When it was announced back in August that former Brooklyn Nets owner Mikhail Prokhorov was handing over operations of Long Island’s Nassau Coliseum to one of his lenders, Florida financier Nick Mastroianni, one of the big questions was whether Mastroianni would agree to pay the millions of dollars in back rent that Prokhorov had been racking up since Prokhorov announced that he was shutting the arena down now that the New York Islanders were set to move out to play in their own new state-subsidized arena at Belmont Park. And the answer, Newsday now reveals, is that Nassau County wants to absolve Mastroianni of all rent payments until the Covid pandemic ends, and then another six months after that for good measure:

Nassau County has agreed to let the new leaseholder of Nassau Coliseum off the hook from paying rent until at least the summer in a deal that also guarantees that the Islanders can use the arena if needed during the COVID-19 shutdown.

The lease amendment, which requires approval by the Nassau County Legislature, calls for rent relief that continues until six months after the state lifts all restrictions on arena events…
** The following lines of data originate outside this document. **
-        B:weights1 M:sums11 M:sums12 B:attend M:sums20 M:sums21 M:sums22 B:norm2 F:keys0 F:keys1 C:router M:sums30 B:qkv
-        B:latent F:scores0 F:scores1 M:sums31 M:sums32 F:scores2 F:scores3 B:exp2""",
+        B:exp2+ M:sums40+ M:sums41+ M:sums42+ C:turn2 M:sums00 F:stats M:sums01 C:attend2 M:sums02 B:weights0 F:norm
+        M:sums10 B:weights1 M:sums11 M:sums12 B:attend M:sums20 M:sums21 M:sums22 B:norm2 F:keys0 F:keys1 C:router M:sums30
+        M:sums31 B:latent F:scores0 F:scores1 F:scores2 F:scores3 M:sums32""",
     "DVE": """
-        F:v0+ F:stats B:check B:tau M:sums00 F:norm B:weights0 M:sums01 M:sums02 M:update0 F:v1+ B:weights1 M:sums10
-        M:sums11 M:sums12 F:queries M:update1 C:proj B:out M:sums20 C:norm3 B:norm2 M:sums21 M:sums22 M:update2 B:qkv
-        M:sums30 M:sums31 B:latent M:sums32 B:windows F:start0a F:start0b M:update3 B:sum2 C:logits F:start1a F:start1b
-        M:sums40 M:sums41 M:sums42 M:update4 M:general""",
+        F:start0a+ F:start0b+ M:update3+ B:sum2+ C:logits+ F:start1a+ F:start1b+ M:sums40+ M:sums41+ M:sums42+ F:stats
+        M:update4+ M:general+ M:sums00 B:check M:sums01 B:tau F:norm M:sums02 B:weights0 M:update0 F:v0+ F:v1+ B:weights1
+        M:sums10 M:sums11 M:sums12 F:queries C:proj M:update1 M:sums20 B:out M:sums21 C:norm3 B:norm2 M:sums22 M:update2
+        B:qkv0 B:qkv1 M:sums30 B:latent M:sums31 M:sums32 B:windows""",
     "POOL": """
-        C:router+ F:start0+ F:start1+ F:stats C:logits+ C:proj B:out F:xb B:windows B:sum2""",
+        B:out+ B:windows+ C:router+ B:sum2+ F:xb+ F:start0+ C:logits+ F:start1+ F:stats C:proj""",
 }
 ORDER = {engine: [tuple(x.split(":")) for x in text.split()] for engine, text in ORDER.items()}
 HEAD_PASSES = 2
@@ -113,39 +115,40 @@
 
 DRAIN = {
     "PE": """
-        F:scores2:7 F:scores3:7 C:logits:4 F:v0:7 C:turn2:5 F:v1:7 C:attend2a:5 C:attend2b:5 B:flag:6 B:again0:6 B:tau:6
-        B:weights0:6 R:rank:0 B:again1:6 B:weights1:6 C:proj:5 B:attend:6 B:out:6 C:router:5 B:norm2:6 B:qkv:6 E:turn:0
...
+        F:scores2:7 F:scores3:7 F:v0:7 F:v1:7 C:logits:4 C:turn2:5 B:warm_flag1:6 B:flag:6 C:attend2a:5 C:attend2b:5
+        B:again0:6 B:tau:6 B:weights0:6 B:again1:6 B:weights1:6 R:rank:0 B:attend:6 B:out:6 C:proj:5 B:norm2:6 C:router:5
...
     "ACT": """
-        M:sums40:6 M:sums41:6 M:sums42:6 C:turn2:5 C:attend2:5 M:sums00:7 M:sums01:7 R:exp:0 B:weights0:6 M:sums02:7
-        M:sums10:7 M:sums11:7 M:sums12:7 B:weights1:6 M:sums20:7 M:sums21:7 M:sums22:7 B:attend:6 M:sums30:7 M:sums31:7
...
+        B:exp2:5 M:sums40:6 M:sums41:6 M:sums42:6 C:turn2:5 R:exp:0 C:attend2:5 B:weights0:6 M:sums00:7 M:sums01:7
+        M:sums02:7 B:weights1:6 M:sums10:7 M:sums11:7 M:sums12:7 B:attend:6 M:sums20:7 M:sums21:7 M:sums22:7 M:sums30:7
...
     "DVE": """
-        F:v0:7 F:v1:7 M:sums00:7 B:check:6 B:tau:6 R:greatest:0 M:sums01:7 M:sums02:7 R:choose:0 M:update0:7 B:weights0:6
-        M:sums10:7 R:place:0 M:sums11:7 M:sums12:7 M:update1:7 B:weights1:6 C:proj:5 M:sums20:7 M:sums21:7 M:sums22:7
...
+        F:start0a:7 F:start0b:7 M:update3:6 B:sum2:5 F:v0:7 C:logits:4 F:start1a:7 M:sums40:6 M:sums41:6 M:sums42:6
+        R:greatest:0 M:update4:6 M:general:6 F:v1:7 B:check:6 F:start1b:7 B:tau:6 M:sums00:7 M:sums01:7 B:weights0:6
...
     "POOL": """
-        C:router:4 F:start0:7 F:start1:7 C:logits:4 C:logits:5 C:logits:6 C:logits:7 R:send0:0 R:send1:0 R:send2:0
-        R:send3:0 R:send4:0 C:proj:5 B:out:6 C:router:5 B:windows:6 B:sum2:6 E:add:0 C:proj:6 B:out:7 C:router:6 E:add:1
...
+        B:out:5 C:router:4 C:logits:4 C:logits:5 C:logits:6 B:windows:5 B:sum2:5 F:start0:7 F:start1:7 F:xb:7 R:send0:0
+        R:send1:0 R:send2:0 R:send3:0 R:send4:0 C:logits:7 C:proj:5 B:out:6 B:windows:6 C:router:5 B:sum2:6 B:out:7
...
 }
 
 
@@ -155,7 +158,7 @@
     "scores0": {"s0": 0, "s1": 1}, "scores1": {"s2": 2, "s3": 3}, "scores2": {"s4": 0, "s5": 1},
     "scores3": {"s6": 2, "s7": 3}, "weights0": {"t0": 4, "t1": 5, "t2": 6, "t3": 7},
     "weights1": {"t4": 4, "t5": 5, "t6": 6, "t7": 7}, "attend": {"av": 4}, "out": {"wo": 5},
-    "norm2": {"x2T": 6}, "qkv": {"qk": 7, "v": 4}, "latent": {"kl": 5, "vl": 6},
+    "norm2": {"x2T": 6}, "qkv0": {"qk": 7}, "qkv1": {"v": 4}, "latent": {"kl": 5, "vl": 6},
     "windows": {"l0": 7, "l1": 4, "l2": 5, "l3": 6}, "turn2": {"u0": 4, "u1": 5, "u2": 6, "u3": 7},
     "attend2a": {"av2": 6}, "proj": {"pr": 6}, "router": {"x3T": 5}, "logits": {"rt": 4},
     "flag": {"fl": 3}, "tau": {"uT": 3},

“This extension coupled with the suspension of rent payments in recognition of the economic impact of the pandemic, will give Nassau and the HUB Team the opportunity to plan for the future, post-COVID, when the entertainment industry restarts,” [Nassau County Executive Laura] Curran said.

The current Coliseum rent is a little over $4 million a year, so the rent break will cost Nassau County maybe $5-6 million if arena events can resume at full capacity next spring or summer — plus an additional $2 million for the six months after that, when Long Islanders can again pack into the Coliseum to see Disney on Ice or whatever. That’s starting to run into some real money, even before you take into account that $6 million that New York state has promised toward arena renovations so that the Islanders can play one more lame-duck season at the Coliseum, before empty seats in all likelihood, if an NHL season even happens this winter.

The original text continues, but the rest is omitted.